To understand the mutating join functions within dplyr we’ll use the band members datasets contained within the dplyr package. These datasets are documented in ?band_members. The dataset contains three datasets:
head(band_members)
## # A tibble: 3 x 2
## name band
## <chr> <chr>
## 1 Mick Stones
## 2 John Beatles
## 3 Paul Beatles
head(band_instruments)
## # A tibble: 3 x 2
## name plays
## <chr> <chr>
## 1 John guitar
## 2 Paul bass
## 3 Keith guitar
head(band_instruments2)
## # A tibble: 3 x 2
## artist plays
## <chr> <chr>
## 1 John guitar
## 2 Paul bass
## 3 Keith guitar
There are four types of mutating joins:
The syntax for each mutating join utilising dplyr is:
inner_join(x, y, by = NULL, copy = FALSE, suffix = c(".x", ".y"), ...)
left_join(x, y, by = NULL, copy = FALSE, suffix = c(".x", ".y"), ...)
right_join(x, y, by = NULL, copy = FALSE, suffix = c(".x", ".y"), ...)
full_join(x, y, by = NULL, copy = FALSE, suffix = c(".x", ".y"), ...)
The output of these functions is the same type as that of argument x.
An inner join combines two datasets and returns observations with matching join values. It is important to note observations from either dataset that do not match an observation from the other dataset are dropped from the combined dataset.

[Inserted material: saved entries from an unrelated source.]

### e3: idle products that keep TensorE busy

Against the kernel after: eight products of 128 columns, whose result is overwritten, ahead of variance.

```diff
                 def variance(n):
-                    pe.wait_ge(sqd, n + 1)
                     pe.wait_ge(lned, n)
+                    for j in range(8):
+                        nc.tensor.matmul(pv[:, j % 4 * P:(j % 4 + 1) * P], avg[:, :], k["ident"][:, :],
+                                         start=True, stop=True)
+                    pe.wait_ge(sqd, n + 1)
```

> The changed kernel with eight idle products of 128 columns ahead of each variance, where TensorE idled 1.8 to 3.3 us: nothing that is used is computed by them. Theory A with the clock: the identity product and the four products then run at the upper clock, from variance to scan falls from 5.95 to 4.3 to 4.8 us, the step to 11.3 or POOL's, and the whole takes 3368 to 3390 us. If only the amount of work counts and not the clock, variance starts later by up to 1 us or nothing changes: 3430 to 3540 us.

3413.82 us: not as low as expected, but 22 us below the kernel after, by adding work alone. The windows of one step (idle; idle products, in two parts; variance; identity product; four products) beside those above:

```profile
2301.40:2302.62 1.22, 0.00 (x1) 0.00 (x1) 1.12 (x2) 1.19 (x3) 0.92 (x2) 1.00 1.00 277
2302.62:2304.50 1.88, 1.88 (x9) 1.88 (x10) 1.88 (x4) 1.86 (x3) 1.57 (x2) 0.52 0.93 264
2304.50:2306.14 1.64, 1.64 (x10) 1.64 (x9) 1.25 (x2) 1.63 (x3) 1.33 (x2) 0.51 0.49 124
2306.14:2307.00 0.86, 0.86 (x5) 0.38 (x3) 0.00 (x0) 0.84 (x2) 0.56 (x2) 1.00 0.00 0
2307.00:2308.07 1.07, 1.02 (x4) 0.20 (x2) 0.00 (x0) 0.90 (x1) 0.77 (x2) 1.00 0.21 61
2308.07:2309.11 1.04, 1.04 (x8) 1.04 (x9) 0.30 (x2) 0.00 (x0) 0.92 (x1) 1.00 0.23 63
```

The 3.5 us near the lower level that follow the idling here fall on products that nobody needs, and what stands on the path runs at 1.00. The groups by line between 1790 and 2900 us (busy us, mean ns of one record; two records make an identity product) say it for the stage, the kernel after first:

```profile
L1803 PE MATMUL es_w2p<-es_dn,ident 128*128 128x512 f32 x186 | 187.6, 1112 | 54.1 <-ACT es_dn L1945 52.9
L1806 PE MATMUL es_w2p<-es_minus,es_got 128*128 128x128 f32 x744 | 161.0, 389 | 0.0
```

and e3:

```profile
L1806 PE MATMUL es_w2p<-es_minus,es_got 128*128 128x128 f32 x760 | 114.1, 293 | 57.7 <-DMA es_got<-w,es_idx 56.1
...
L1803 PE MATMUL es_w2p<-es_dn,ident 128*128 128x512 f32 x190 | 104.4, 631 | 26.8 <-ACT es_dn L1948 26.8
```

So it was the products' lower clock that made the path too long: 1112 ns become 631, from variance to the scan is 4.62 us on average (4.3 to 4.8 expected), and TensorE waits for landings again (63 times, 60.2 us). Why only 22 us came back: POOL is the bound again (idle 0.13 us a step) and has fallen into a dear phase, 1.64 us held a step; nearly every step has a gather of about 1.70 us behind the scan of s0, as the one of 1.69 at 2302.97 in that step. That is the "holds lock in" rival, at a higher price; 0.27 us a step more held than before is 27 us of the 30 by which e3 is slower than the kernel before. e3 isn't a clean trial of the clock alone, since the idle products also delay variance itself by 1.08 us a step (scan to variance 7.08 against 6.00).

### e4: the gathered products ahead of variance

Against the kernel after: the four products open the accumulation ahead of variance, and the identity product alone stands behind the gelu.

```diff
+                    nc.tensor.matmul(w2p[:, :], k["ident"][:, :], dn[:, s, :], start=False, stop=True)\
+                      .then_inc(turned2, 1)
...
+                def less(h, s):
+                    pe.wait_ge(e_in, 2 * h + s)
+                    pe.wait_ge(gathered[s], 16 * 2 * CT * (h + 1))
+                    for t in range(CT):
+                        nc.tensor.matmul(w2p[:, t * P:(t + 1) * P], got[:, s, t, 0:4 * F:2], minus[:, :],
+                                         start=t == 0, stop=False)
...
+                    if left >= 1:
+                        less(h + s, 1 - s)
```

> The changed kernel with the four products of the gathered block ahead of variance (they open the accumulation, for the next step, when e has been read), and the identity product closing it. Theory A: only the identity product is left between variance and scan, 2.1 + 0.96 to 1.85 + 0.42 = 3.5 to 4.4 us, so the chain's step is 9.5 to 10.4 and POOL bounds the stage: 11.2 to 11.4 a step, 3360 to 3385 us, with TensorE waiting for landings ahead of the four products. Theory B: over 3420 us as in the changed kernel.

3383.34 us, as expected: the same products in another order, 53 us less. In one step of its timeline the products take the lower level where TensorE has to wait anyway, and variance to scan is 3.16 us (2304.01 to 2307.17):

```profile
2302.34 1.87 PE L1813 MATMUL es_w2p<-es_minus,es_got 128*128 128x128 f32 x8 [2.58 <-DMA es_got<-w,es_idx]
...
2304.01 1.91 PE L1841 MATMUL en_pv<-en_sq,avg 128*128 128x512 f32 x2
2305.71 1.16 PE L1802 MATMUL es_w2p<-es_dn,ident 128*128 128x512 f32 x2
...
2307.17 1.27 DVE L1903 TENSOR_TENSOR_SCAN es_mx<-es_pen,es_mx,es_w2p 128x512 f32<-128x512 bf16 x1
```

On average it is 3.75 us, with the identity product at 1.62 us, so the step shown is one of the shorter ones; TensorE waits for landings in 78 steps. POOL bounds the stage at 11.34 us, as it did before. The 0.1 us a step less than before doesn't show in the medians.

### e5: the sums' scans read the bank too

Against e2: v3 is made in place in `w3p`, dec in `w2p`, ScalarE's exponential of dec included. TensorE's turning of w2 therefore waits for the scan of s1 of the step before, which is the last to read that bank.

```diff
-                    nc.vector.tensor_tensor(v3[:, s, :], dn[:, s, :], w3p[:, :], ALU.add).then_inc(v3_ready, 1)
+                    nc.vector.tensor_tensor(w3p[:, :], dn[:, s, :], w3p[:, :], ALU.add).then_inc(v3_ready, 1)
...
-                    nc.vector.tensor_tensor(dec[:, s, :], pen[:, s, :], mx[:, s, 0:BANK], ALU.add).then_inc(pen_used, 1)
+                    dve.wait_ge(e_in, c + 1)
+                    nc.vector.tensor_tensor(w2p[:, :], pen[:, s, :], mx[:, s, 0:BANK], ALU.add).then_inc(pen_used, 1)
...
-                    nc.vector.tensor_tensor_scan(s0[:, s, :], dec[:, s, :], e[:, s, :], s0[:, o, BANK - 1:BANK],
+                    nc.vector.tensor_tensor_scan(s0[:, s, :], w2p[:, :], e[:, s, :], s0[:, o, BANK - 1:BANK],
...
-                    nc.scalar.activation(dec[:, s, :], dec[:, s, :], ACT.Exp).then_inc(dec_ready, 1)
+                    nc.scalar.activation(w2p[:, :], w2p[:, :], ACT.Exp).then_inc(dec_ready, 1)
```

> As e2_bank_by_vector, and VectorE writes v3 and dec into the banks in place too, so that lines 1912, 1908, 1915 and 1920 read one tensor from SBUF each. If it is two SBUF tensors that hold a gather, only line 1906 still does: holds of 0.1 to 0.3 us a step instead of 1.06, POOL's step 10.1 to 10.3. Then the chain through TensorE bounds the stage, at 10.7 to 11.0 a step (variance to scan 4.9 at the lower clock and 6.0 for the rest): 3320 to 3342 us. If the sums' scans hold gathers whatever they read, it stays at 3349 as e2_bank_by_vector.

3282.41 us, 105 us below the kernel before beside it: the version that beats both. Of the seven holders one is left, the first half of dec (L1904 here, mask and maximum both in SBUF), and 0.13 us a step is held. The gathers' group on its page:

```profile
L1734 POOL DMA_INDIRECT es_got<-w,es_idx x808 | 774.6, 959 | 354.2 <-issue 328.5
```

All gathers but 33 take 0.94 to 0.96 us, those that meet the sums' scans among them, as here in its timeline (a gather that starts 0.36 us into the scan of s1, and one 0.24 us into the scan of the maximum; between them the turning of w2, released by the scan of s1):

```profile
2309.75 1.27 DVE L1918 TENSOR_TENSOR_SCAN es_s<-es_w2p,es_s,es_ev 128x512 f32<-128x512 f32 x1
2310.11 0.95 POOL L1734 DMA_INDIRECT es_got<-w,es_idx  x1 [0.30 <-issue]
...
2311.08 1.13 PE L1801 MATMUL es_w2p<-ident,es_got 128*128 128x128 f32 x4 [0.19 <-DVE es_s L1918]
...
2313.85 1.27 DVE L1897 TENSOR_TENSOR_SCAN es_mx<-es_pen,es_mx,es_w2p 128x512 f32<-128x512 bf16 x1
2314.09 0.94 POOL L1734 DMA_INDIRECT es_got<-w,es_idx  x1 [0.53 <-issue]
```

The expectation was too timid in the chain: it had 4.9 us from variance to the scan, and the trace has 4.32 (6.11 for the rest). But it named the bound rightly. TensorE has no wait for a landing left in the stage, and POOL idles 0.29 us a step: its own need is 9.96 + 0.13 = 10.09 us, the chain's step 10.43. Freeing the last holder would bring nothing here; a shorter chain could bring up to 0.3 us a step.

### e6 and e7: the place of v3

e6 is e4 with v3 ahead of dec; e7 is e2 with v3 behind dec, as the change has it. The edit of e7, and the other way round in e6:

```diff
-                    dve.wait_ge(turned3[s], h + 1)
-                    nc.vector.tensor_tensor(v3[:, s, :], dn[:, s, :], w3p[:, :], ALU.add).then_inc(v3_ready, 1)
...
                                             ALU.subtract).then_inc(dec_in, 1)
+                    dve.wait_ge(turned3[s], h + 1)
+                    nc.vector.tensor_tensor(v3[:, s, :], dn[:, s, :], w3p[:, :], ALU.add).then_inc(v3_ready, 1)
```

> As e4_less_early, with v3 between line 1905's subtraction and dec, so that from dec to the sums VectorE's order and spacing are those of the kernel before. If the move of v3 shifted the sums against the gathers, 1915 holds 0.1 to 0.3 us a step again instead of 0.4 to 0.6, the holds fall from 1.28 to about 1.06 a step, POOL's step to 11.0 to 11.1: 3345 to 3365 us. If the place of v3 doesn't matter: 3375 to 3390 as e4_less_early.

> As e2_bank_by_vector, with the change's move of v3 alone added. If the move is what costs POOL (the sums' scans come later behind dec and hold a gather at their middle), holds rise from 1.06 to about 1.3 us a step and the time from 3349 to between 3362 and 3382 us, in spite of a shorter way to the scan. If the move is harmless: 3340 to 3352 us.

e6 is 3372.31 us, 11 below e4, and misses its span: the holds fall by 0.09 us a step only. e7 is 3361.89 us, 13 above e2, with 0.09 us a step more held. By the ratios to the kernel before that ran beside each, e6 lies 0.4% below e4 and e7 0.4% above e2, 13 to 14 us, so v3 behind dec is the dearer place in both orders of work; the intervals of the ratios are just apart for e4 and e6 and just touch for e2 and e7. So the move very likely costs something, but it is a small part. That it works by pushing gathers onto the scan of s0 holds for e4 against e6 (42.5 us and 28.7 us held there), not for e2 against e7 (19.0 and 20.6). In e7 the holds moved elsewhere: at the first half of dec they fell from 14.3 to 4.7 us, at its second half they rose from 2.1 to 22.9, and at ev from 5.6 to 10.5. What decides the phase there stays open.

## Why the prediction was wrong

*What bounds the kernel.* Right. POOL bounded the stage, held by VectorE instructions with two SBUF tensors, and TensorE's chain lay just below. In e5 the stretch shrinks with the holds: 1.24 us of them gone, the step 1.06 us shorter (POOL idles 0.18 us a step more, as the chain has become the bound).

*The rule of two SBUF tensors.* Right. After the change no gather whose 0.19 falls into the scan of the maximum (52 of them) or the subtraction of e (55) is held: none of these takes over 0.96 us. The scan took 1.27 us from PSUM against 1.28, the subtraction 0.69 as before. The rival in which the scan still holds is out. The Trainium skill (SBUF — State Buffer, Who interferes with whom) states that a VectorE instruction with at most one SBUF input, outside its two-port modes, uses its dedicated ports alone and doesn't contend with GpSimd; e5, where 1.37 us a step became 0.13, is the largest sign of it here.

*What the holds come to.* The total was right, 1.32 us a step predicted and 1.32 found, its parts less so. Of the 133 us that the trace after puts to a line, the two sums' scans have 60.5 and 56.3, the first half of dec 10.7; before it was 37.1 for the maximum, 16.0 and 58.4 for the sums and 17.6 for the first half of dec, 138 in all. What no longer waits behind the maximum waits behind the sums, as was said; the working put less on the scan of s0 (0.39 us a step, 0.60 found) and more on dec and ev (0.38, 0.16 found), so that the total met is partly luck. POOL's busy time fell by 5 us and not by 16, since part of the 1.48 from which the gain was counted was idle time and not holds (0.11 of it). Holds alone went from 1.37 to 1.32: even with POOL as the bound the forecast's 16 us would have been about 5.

The example below joins the band_members dataset to the band_instruments dataset and returns all matching values. Note that the observation with a name equal to “Mick” doesn’t appear in the combined dataset even though it exists in the band_members dataset; the observation with the name equal to “Keith” in the band_instruments dataset is also dropped as it has no corresponding observation in the band_members dataset.
inner_join(band_members, band_instruments, by = "name")
## # A tibble: 2 x 3
## name band plays
## <chr> <chr> <chr>
## 1 John Beatles guitar
## 2 Paul Beatles bass
The above example could also be written inner_join(band_members, band_instruments) as the key name variable is common to both datasets and the default value for by is NULL meaning that R will join on all variables with matching names.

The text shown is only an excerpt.